И опять – тьма, что внутри, что снаружи, хоть закрывай глаза, хоть нет.
О ребёнке думай. О ребёнке. Где-то в глубине шевельнулось, отозвалось. Потянулось ручками, с болезненной, страдальческой улыбкой. Ведь это я, это про меня. Но как давно, как давно никто не звал так, не гладил по головке, не говорил: Женечка, детка. Ребёнок, ребёнок. Жу – человеческий ребёнок.
Ах, как давно.
Мама!
Вырывается наружу, из темноты внутренней – во внешнюю. А вокруг жар, духота, и внешняя тьма плавится, влажная, осязаемая.
– Тихо, тихо. В себя приходит, баушка.
– Хорошо. Пушай ещё полежит, эт самое.
– А худо не станет?
– Баня худого не сделат. Я в бане Володьку твоего правила. И Кольке щетинку выводила.
– Но, щетинку и я выводила. Зойке моей. Не я, фельдшерица. Сладким пряником.
– Тестом надо ржаным, самое это, жилым тестом.

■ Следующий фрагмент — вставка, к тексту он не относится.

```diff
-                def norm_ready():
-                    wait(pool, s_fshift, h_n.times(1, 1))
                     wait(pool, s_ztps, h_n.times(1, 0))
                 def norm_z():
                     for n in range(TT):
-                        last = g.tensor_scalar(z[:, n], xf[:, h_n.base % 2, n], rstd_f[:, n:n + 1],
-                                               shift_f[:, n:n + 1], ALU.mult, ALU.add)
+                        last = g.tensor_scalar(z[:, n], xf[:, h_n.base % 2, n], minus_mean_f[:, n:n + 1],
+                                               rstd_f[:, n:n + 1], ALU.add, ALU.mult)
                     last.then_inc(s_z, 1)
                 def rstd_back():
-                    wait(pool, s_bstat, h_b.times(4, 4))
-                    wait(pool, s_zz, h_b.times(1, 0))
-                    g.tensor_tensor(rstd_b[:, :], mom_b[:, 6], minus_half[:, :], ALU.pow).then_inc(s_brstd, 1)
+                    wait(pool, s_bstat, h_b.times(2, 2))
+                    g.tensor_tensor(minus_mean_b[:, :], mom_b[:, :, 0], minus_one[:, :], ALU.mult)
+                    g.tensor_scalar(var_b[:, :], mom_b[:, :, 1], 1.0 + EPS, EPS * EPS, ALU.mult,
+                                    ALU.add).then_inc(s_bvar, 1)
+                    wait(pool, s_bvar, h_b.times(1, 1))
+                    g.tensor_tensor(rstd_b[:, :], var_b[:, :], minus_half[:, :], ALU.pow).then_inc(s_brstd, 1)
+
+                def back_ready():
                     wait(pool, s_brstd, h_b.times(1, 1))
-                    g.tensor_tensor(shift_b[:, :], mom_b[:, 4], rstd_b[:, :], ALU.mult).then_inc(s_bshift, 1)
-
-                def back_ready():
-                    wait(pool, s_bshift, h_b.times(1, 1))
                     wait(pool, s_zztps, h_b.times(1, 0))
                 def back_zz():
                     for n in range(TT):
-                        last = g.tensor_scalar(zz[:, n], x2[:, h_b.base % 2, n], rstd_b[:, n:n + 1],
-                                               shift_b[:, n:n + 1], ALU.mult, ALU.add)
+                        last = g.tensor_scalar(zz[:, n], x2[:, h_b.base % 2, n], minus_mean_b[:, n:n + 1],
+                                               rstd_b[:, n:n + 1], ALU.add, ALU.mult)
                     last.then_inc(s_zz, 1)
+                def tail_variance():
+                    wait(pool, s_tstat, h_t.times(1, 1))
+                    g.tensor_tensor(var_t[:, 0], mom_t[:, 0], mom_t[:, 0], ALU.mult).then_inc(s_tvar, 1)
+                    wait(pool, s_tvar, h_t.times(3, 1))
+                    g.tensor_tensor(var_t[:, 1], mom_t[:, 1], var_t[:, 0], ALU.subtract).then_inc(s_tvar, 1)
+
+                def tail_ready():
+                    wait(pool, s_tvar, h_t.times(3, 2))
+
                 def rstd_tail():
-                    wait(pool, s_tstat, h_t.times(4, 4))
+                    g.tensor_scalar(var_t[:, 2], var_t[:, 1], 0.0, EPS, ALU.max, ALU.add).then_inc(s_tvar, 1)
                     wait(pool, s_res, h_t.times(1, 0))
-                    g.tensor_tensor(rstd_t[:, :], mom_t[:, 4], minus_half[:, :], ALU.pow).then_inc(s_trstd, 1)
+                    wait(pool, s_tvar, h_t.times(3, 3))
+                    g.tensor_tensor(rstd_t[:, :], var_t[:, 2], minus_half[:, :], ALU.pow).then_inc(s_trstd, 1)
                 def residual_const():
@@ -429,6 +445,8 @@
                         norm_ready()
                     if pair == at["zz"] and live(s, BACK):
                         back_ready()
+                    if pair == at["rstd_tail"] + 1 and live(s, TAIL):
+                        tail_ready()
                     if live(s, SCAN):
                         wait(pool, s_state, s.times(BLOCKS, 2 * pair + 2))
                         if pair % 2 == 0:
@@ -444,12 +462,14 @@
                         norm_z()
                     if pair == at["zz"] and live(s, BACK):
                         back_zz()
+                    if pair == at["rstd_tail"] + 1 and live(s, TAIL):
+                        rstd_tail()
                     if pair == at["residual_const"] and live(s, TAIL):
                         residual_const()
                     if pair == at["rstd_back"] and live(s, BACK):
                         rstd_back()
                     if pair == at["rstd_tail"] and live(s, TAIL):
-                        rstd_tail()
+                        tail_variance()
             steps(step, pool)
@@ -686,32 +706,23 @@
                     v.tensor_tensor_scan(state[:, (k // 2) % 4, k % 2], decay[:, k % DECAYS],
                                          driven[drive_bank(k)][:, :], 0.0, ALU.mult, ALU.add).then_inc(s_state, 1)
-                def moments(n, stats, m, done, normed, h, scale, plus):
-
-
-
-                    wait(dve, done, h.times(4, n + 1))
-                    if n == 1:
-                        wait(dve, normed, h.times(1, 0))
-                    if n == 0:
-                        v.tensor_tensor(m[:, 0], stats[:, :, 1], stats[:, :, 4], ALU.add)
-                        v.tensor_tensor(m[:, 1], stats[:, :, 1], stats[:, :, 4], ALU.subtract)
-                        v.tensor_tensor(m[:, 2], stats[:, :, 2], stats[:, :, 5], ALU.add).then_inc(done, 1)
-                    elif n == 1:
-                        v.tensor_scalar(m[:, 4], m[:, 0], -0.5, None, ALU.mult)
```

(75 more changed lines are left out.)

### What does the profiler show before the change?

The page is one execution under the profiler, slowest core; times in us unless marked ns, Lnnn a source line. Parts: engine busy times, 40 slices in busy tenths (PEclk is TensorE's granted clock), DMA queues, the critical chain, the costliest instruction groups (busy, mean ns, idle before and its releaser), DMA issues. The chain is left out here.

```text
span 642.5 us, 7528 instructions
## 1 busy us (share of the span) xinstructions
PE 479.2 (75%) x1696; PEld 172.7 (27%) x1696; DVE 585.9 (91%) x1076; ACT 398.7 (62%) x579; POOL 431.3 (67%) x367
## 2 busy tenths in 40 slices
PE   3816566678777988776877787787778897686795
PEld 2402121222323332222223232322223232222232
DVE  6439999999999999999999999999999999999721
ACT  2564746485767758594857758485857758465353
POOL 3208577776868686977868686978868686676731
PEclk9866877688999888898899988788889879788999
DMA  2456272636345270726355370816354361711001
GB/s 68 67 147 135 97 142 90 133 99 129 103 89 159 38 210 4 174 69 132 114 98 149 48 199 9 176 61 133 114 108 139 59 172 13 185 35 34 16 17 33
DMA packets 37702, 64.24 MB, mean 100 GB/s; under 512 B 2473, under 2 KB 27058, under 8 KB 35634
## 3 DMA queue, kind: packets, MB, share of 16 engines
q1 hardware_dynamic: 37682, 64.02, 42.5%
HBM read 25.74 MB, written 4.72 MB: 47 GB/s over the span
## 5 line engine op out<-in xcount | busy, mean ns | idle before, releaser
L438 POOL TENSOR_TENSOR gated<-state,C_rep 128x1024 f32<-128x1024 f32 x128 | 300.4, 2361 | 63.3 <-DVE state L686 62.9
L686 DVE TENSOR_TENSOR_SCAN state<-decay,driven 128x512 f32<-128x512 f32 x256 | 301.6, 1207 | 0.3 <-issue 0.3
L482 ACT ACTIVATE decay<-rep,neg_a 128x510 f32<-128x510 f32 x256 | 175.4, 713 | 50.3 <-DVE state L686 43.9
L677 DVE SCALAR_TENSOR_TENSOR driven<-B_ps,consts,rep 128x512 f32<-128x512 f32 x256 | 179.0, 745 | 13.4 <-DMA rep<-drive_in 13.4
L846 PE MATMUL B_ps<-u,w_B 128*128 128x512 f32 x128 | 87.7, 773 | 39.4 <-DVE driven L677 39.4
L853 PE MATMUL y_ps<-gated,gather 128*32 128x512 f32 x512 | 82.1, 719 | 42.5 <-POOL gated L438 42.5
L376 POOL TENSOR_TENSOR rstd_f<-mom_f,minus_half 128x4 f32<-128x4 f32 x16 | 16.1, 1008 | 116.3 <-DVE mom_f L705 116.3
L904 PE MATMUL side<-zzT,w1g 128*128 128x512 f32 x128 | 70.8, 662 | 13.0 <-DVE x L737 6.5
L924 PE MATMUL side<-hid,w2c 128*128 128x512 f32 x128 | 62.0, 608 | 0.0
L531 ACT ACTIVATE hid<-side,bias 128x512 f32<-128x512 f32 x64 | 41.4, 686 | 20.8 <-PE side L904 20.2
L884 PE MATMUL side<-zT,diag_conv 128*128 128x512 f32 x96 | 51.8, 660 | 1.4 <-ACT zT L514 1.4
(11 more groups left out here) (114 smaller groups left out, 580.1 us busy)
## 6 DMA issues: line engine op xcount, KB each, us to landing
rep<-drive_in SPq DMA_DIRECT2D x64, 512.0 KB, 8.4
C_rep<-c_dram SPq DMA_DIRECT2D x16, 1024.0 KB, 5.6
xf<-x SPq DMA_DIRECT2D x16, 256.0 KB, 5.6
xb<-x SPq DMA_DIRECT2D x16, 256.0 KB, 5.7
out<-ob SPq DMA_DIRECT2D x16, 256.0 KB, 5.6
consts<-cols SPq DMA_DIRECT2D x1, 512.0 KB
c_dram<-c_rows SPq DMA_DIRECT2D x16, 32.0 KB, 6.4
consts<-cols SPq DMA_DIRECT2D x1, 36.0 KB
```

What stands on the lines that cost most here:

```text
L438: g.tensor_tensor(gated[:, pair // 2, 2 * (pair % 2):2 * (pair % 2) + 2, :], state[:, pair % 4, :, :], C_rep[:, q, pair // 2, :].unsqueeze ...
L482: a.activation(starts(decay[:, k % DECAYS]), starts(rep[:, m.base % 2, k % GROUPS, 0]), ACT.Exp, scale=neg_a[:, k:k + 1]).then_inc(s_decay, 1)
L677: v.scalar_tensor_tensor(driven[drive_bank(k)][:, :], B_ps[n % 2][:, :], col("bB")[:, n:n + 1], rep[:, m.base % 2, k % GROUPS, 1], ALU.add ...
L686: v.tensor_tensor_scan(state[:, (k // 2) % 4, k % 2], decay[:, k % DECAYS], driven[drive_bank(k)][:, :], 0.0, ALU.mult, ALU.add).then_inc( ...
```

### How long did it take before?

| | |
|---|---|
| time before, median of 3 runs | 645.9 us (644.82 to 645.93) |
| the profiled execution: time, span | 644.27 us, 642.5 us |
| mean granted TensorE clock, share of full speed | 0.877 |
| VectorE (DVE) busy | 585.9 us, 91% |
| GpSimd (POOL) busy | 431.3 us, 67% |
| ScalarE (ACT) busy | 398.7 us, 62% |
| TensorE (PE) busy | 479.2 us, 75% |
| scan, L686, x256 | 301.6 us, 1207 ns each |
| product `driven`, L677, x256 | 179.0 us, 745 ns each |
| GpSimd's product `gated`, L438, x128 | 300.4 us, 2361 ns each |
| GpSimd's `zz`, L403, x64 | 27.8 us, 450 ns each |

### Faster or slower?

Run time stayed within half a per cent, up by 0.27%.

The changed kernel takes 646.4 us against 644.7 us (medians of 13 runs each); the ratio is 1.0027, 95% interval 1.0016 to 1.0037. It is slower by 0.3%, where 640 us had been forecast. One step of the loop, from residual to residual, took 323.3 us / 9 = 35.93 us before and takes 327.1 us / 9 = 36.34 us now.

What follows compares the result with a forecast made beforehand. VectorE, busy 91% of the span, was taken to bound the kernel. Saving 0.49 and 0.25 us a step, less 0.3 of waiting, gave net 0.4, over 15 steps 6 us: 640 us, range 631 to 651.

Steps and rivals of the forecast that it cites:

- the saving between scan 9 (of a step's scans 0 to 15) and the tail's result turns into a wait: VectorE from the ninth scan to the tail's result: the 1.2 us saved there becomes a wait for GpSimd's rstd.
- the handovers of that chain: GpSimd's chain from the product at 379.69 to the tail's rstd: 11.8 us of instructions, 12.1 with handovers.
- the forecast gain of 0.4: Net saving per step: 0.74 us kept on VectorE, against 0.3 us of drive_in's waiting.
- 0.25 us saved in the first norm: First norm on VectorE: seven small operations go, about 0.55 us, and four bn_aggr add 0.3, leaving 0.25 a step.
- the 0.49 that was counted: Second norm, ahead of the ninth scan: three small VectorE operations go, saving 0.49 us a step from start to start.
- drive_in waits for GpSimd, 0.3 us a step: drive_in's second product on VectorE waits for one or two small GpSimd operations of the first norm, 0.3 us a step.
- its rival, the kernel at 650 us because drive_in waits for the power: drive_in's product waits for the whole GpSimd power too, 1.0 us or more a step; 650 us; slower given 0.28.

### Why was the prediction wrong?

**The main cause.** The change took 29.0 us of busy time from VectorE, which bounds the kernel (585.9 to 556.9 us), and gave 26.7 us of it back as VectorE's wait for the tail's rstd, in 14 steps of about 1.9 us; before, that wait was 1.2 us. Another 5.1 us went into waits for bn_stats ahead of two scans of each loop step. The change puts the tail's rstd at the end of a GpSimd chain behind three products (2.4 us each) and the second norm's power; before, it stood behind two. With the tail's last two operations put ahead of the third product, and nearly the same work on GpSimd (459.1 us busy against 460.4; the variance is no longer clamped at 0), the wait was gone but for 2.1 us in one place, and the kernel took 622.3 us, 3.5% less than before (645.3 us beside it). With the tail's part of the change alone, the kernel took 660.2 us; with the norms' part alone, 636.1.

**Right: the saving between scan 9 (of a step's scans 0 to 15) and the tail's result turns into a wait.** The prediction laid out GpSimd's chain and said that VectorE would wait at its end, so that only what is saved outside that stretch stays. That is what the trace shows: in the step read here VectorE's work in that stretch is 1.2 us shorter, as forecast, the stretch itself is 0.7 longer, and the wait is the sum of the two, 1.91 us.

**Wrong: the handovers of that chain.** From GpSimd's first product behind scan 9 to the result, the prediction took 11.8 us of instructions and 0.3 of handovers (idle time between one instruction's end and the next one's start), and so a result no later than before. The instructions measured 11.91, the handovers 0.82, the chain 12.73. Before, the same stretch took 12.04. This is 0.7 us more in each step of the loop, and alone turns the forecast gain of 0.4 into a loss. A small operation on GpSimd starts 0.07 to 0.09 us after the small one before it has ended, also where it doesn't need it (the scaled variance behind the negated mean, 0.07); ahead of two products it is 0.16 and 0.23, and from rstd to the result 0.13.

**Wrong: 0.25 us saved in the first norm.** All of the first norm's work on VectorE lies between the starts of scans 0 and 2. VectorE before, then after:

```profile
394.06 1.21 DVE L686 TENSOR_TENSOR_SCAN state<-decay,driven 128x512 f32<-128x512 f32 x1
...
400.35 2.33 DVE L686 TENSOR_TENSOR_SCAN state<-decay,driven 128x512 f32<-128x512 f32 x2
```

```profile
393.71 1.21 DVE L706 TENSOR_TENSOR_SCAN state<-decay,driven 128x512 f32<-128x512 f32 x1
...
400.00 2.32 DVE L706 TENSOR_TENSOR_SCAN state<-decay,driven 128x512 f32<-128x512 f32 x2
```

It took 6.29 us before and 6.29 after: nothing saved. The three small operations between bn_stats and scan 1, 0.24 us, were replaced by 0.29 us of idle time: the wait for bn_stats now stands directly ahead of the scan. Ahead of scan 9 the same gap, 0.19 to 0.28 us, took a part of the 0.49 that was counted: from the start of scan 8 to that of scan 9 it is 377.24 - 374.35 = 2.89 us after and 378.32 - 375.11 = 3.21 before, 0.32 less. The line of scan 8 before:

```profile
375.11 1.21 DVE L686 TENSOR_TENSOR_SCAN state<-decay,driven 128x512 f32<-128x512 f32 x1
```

– А у них в Суланде сладким пряником выводят, знашь. Да не в бане, а так прямо, не в бане. Вот намазывается спинка, заворачивается в холщовую тряпку. Вот и… не надо ни в какую баню-то. А потом оставляют, не знаю, на какой период времени, ребёнка-то, в таком-то виде, а потом снимают. И вот такие волоса – вострые! А Зойка-то всё кряхтила-кряхтила, дак фельшерица пришла: «Щетинка, – говорит, – у ней завелась…»

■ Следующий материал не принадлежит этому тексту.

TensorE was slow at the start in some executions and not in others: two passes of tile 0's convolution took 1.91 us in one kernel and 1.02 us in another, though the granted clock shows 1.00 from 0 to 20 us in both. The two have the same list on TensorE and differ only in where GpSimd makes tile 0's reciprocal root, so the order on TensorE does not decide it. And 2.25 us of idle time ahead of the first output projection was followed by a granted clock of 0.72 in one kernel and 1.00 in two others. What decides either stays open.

Тихое бормотание отзывается в голове, будто сталкиваются там какие-то шарики. Они разбегаются со стуком и постепенно встают каждый на своё место: баня, деревня, Манефа. Голос Манефы, пришепётывающий, спокойный. И голос Ольги – суетливый, напористый. От голосов тьма плывёт. Её хочется пить. Пить.
– Пить…
– Очнулась, баушка. Ну, слава богу!
– На-ко, деука, на-ко. Выпей.
Шибает в нос запахом. Трава, вода. Горячо. Теперь не только снаружи, но и внутри горячо. Желудок сводит, но в голове ещё несколько шариков сдвинулись и заняли свои места – болота, трава, везде трава, в воде, в болоте. Мокрые ноги. Мокрые джинсы. Мокрое всё. И сапоги. Дедовы сапоги.